### TASK REQUIREMENTS
Produce as output only the lines below starting at the line with "- The gate: Dense" and continuing through the line with "The main cause of", each one exactly as written.

*** Opening of SOURCE MATERIAL ***

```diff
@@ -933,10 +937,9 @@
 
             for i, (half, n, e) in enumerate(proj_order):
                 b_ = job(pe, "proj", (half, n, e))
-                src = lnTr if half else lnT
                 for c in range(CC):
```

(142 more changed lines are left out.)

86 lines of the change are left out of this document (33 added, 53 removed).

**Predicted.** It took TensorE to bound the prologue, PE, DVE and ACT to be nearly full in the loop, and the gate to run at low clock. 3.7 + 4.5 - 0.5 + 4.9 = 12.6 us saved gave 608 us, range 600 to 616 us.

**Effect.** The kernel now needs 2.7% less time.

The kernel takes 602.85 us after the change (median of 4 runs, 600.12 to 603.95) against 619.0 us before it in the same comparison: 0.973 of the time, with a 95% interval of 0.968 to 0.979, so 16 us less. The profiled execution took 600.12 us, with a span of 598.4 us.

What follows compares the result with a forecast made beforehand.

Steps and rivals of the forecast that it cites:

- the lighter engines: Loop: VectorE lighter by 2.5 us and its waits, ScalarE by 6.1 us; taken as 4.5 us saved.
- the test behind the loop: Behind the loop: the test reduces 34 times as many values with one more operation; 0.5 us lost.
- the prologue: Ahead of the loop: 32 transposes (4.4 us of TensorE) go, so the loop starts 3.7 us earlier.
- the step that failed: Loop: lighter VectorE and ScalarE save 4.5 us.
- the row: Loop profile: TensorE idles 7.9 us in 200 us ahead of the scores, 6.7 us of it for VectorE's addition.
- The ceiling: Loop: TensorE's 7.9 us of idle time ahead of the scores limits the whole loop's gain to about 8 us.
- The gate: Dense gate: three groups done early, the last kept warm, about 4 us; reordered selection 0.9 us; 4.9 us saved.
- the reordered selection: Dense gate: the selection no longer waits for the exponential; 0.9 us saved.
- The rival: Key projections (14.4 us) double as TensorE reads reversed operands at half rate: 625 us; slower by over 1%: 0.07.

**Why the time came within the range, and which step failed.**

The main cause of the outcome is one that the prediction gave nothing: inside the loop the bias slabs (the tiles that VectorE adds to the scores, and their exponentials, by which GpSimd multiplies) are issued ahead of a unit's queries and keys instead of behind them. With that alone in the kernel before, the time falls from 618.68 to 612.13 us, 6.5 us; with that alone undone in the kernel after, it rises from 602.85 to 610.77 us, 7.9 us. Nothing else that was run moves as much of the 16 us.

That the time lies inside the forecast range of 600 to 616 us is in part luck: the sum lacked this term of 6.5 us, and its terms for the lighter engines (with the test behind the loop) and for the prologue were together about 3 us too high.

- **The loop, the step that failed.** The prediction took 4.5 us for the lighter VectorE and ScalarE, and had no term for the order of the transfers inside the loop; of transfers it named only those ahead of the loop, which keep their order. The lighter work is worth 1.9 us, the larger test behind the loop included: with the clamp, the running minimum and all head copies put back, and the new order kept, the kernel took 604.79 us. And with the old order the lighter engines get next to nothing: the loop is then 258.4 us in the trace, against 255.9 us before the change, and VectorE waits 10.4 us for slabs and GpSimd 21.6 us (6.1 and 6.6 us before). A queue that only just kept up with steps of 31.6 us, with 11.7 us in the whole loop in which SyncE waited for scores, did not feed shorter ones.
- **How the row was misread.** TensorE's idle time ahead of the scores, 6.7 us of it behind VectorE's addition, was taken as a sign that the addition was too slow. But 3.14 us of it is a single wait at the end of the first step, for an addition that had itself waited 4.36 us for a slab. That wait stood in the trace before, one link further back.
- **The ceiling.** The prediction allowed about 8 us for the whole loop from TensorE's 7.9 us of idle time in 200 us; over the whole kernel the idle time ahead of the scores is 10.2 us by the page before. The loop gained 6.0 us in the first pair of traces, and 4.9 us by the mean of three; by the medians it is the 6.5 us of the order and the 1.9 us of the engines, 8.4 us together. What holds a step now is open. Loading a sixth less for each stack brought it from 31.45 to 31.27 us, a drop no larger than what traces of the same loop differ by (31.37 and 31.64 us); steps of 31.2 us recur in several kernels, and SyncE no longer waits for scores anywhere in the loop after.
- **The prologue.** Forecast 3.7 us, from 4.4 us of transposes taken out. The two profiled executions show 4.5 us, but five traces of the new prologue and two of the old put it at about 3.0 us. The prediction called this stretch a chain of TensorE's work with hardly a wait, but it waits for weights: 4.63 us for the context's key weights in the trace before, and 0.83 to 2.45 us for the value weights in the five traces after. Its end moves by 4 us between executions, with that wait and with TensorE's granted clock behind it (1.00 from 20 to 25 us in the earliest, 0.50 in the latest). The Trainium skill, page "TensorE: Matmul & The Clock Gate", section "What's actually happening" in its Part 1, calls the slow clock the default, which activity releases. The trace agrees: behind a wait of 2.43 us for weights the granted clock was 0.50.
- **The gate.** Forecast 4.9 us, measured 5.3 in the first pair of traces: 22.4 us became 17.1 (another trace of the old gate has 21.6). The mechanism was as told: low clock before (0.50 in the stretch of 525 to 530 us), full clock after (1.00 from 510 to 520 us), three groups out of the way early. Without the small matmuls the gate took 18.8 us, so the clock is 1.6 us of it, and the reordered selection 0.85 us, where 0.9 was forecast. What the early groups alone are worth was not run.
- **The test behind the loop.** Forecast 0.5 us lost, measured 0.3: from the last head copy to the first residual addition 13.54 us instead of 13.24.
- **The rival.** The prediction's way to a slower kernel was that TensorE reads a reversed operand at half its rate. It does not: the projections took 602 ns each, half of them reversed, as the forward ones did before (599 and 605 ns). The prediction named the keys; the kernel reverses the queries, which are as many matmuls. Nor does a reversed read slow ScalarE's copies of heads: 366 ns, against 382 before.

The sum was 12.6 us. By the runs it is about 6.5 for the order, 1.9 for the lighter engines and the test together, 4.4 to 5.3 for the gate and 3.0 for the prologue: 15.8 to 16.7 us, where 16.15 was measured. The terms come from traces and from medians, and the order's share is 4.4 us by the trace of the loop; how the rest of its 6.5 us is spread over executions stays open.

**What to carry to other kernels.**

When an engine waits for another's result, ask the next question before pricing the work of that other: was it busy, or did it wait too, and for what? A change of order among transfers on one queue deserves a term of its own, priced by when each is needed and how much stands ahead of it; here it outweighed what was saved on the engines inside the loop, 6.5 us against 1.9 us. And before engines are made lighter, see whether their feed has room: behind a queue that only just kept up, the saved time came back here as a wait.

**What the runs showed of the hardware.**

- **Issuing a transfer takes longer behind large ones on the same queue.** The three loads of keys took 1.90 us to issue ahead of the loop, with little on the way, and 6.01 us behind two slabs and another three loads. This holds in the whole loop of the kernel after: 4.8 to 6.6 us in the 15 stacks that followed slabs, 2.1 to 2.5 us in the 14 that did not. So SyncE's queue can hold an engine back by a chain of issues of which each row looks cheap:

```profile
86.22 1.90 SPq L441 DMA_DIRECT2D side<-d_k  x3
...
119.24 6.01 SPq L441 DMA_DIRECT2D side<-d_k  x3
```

*** Close of SOURCE MATERIAL ***
*** Opening of SOURCE MATERIAL ***

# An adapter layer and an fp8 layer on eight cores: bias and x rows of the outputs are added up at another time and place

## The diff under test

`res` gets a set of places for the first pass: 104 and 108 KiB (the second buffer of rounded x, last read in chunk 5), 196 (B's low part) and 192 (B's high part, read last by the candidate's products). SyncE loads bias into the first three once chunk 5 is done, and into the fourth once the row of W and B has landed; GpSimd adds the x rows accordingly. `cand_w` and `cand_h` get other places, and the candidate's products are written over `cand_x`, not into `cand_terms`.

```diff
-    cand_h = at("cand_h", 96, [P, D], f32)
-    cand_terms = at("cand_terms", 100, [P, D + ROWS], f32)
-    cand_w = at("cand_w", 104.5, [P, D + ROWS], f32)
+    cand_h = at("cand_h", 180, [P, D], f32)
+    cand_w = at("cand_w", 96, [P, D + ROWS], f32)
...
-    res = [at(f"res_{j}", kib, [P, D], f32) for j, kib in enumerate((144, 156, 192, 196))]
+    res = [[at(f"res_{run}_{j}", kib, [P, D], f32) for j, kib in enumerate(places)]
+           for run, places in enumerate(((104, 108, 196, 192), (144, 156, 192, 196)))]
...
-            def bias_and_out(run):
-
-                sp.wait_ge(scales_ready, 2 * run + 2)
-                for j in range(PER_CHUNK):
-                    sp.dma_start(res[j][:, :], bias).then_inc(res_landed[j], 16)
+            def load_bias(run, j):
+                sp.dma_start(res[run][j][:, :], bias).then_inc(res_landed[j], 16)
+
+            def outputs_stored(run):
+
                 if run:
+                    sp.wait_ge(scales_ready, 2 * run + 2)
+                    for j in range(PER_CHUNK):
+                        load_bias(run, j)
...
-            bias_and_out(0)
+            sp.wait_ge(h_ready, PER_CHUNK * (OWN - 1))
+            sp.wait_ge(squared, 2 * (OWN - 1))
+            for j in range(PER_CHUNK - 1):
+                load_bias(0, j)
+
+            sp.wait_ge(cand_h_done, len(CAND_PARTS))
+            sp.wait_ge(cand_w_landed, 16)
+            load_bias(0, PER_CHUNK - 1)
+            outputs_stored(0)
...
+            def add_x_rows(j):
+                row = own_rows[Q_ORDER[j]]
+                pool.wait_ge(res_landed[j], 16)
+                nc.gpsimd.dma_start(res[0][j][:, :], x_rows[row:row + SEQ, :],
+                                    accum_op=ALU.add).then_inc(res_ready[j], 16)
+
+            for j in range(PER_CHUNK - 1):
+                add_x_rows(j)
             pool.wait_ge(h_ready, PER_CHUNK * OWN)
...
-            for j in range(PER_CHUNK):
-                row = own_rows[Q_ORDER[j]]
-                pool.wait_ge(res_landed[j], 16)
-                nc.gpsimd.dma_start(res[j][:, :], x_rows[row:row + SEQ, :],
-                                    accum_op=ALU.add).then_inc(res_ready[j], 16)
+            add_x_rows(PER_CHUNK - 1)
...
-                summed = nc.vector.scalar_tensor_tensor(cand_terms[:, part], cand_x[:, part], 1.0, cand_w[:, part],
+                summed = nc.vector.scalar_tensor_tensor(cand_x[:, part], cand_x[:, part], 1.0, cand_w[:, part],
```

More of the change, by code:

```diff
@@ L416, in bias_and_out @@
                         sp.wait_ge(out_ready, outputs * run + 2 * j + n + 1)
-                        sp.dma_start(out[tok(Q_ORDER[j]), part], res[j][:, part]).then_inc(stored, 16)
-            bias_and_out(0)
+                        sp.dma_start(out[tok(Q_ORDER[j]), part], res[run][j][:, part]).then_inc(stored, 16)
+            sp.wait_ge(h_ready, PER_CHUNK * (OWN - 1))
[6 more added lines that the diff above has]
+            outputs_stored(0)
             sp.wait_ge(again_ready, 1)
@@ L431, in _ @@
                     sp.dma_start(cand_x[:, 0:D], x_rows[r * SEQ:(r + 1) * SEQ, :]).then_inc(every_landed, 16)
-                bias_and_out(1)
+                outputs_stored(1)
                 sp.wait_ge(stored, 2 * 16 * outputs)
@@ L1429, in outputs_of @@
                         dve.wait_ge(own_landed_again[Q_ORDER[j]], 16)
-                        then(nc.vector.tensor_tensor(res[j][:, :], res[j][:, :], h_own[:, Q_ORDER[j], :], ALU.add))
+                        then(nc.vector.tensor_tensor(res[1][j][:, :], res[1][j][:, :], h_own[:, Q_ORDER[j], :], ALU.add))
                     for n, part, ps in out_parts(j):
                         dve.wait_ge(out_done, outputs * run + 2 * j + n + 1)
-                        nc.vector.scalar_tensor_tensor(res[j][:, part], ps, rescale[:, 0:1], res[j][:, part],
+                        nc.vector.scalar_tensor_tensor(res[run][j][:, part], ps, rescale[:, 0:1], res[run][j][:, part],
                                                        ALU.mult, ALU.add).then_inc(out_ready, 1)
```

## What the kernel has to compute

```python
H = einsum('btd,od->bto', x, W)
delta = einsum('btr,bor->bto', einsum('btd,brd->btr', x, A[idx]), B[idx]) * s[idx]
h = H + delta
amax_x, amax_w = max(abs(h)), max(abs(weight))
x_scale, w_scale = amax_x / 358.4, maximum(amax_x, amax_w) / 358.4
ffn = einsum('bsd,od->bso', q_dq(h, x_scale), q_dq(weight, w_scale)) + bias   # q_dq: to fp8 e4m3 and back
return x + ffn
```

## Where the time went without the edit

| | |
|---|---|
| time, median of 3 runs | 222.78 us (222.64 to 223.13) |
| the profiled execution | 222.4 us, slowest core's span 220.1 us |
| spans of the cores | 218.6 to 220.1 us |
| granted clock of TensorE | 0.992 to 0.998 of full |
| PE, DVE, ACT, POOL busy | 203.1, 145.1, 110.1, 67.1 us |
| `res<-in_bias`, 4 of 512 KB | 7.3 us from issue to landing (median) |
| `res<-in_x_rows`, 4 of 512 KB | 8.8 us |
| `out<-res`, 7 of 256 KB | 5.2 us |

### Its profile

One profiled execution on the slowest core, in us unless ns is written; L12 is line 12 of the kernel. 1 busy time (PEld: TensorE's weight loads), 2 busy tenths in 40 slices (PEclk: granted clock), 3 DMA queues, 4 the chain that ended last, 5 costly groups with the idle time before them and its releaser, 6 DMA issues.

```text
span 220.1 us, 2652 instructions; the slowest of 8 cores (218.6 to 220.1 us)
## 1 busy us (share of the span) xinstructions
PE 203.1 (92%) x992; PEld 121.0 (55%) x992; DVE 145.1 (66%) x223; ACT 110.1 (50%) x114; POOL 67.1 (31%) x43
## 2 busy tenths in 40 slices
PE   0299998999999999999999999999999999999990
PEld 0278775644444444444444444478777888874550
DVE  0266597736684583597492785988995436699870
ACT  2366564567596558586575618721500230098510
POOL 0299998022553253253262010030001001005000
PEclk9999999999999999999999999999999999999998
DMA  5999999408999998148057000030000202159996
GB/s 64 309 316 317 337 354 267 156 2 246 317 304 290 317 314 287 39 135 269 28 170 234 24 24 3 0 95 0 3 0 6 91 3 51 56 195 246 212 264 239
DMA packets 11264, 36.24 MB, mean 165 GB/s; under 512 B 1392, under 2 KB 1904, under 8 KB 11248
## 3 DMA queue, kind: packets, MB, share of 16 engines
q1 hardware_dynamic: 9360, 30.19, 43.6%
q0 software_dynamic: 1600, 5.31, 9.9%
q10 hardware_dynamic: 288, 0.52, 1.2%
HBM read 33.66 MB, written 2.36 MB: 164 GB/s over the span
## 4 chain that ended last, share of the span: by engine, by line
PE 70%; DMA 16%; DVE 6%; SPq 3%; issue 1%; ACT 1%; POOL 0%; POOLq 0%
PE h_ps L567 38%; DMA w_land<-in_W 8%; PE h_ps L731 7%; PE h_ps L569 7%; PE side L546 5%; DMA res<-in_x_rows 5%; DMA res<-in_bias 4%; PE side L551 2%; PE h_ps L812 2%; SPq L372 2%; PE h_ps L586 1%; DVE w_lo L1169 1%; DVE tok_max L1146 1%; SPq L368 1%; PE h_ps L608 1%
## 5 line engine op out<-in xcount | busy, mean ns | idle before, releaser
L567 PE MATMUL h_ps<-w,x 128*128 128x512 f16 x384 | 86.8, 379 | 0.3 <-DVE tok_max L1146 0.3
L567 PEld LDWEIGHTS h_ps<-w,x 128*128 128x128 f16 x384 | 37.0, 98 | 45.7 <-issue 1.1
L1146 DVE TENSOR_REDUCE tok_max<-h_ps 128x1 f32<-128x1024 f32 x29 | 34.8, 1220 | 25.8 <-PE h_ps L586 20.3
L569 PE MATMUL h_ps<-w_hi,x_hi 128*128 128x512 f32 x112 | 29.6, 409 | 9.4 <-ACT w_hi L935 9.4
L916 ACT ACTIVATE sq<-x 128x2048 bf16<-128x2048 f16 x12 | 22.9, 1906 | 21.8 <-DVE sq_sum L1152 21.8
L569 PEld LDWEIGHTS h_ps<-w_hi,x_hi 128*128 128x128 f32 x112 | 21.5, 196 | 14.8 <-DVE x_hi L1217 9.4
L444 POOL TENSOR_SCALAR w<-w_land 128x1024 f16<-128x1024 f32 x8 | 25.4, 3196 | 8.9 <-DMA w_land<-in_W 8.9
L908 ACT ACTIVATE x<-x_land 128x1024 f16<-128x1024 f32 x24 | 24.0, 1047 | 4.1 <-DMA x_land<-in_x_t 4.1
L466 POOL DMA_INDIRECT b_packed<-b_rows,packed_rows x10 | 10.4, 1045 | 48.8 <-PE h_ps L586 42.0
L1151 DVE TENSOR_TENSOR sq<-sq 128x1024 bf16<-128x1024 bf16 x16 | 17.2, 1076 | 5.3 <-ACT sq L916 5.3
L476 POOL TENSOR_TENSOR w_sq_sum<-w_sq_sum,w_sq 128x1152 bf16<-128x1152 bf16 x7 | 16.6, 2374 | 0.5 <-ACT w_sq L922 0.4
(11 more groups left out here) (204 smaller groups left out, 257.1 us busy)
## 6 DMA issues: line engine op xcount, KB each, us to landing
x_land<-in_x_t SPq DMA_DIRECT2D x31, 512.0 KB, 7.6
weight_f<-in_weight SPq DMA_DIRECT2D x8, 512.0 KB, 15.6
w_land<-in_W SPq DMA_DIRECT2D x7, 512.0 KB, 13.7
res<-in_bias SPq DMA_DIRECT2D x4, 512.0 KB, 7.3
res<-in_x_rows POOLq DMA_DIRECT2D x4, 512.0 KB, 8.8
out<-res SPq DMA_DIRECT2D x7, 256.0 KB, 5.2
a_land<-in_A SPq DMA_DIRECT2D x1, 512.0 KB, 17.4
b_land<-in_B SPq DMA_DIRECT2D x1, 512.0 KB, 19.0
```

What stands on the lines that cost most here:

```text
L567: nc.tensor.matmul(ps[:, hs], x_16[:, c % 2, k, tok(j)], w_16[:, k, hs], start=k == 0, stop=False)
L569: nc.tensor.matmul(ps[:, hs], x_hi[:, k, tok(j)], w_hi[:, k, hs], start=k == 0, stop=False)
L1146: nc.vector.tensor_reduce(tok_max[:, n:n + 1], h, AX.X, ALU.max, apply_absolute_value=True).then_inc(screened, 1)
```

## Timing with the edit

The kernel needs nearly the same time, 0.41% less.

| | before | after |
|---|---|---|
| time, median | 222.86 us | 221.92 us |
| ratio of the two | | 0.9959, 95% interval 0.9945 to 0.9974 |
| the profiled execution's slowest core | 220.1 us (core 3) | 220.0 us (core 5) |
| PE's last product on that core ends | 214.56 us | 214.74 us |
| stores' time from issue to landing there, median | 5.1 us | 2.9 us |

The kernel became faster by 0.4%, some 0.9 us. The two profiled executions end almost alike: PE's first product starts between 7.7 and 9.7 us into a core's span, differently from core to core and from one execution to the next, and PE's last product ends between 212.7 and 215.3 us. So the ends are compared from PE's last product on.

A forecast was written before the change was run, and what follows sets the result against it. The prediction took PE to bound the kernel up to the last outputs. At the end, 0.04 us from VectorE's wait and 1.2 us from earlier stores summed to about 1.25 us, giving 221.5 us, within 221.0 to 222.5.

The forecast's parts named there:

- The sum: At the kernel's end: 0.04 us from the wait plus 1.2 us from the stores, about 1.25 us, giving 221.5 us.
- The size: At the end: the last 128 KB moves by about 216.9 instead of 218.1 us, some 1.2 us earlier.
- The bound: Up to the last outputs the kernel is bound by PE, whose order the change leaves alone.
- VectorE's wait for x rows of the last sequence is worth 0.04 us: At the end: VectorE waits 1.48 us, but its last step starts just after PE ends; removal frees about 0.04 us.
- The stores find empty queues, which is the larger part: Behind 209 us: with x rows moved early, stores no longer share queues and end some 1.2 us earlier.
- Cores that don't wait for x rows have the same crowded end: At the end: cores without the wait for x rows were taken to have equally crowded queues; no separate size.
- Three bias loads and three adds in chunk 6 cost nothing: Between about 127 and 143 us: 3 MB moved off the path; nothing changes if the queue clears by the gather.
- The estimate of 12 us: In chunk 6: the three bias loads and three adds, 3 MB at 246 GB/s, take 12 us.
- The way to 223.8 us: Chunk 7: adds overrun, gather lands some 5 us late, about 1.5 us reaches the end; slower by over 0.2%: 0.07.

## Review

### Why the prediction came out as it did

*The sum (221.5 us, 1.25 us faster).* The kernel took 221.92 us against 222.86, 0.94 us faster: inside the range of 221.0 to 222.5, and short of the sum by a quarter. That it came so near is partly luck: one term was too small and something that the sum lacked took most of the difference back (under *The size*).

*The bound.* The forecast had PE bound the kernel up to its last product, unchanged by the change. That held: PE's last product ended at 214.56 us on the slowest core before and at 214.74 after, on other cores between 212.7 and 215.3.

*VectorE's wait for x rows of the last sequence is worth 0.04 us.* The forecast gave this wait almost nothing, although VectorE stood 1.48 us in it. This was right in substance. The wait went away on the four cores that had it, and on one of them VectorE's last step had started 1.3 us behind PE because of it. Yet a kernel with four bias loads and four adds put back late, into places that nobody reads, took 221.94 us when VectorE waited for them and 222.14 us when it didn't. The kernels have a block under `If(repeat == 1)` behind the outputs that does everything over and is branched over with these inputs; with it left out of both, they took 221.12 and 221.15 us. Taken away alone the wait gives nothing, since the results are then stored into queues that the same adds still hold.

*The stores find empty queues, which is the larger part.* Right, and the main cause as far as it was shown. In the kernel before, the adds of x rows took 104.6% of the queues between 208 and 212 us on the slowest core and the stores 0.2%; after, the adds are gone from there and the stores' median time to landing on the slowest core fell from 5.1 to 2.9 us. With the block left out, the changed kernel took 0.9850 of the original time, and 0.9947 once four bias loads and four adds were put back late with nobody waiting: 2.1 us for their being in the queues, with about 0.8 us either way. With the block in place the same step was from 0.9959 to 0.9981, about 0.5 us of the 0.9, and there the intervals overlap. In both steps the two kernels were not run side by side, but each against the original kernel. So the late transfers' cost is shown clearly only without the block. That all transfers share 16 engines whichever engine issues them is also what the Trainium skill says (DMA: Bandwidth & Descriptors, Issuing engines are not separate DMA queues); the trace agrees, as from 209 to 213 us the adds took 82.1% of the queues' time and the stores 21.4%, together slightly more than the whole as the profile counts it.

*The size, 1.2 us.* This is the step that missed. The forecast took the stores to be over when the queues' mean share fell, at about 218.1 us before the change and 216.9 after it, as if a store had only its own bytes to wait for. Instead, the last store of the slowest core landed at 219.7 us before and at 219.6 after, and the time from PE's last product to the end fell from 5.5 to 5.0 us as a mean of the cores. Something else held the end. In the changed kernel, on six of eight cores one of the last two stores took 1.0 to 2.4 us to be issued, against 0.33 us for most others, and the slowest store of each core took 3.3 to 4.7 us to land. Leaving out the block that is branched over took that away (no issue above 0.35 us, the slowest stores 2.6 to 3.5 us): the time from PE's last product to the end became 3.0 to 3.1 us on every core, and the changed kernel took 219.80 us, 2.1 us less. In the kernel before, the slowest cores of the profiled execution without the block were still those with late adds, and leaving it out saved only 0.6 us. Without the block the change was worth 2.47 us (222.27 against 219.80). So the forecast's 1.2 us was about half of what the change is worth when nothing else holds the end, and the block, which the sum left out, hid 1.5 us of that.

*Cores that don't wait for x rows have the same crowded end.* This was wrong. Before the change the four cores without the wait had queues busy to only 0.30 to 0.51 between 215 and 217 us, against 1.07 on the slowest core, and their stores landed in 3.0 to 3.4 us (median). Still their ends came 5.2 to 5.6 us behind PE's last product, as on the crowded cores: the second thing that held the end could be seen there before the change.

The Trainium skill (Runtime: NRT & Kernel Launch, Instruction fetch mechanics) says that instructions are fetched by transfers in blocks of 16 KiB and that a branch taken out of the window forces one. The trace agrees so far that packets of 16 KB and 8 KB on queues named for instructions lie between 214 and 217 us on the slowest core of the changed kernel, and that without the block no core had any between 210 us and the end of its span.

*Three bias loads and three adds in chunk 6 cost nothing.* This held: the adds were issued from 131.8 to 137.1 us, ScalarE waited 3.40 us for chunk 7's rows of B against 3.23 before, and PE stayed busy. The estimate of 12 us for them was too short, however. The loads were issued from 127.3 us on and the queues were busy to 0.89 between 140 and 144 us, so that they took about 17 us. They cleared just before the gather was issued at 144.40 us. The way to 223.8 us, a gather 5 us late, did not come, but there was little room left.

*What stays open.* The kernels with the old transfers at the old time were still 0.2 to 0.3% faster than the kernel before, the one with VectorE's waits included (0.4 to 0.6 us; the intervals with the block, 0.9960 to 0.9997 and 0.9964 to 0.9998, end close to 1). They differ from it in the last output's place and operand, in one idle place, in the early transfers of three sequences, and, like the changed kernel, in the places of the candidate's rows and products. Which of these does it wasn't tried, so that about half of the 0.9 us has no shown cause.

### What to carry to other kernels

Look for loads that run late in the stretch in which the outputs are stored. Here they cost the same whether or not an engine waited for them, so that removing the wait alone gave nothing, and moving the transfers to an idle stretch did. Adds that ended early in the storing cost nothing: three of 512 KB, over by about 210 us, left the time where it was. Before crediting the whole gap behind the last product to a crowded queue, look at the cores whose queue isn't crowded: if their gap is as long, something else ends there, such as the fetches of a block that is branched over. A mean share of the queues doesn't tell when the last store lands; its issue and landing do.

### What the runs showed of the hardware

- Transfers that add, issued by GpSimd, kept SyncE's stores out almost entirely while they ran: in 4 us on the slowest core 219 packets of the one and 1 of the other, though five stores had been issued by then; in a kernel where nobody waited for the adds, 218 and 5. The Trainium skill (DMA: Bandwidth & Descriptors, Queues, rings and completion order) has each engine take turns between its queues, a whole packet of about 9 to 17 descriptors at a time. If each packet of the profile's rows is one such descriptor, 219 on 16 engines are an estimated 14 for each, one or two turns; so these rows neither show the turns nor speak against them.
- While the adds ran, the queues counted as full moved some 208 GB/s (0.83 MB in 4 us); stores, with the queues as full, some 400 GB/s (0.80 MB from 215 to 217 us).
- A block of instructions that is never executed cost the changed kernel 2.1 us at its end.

*** Close of SOURCE MATERIAL ***

### RESPONSE TO THIS EXERCISE
- The gate: Dense gate: three groups done early, the last kept warm, about 4 us; reordered selection 0.9 us; 4.9 us saved.
- the reordered selection: Dense gate: the selection no longer waits for the exponential; 0.9 us saved.
- The rival: Key projections (14.4 us) double as TensorE reads reversed operands at half rate: 625 us; slower by over 1%: 0.07.

**Why the time came within the range, and which step failed.**

The main cause of the outcome is one that the prediction gave nothing: inside the loop the bias slabs (the tiles that VectorE adds to the scores, and their exponentials, by which GpSimd multiplies) are issued ahead of a unit's queries and keys instead of behind them. With that alone in the kernel before, the time falls from 618.68 to 612.13 us, 6.5 us; with that alone undone in the kernel after, it rises from 602.85 to 610.77 us, 7.9 us. Nothing else that was run moves as much of the 16 us.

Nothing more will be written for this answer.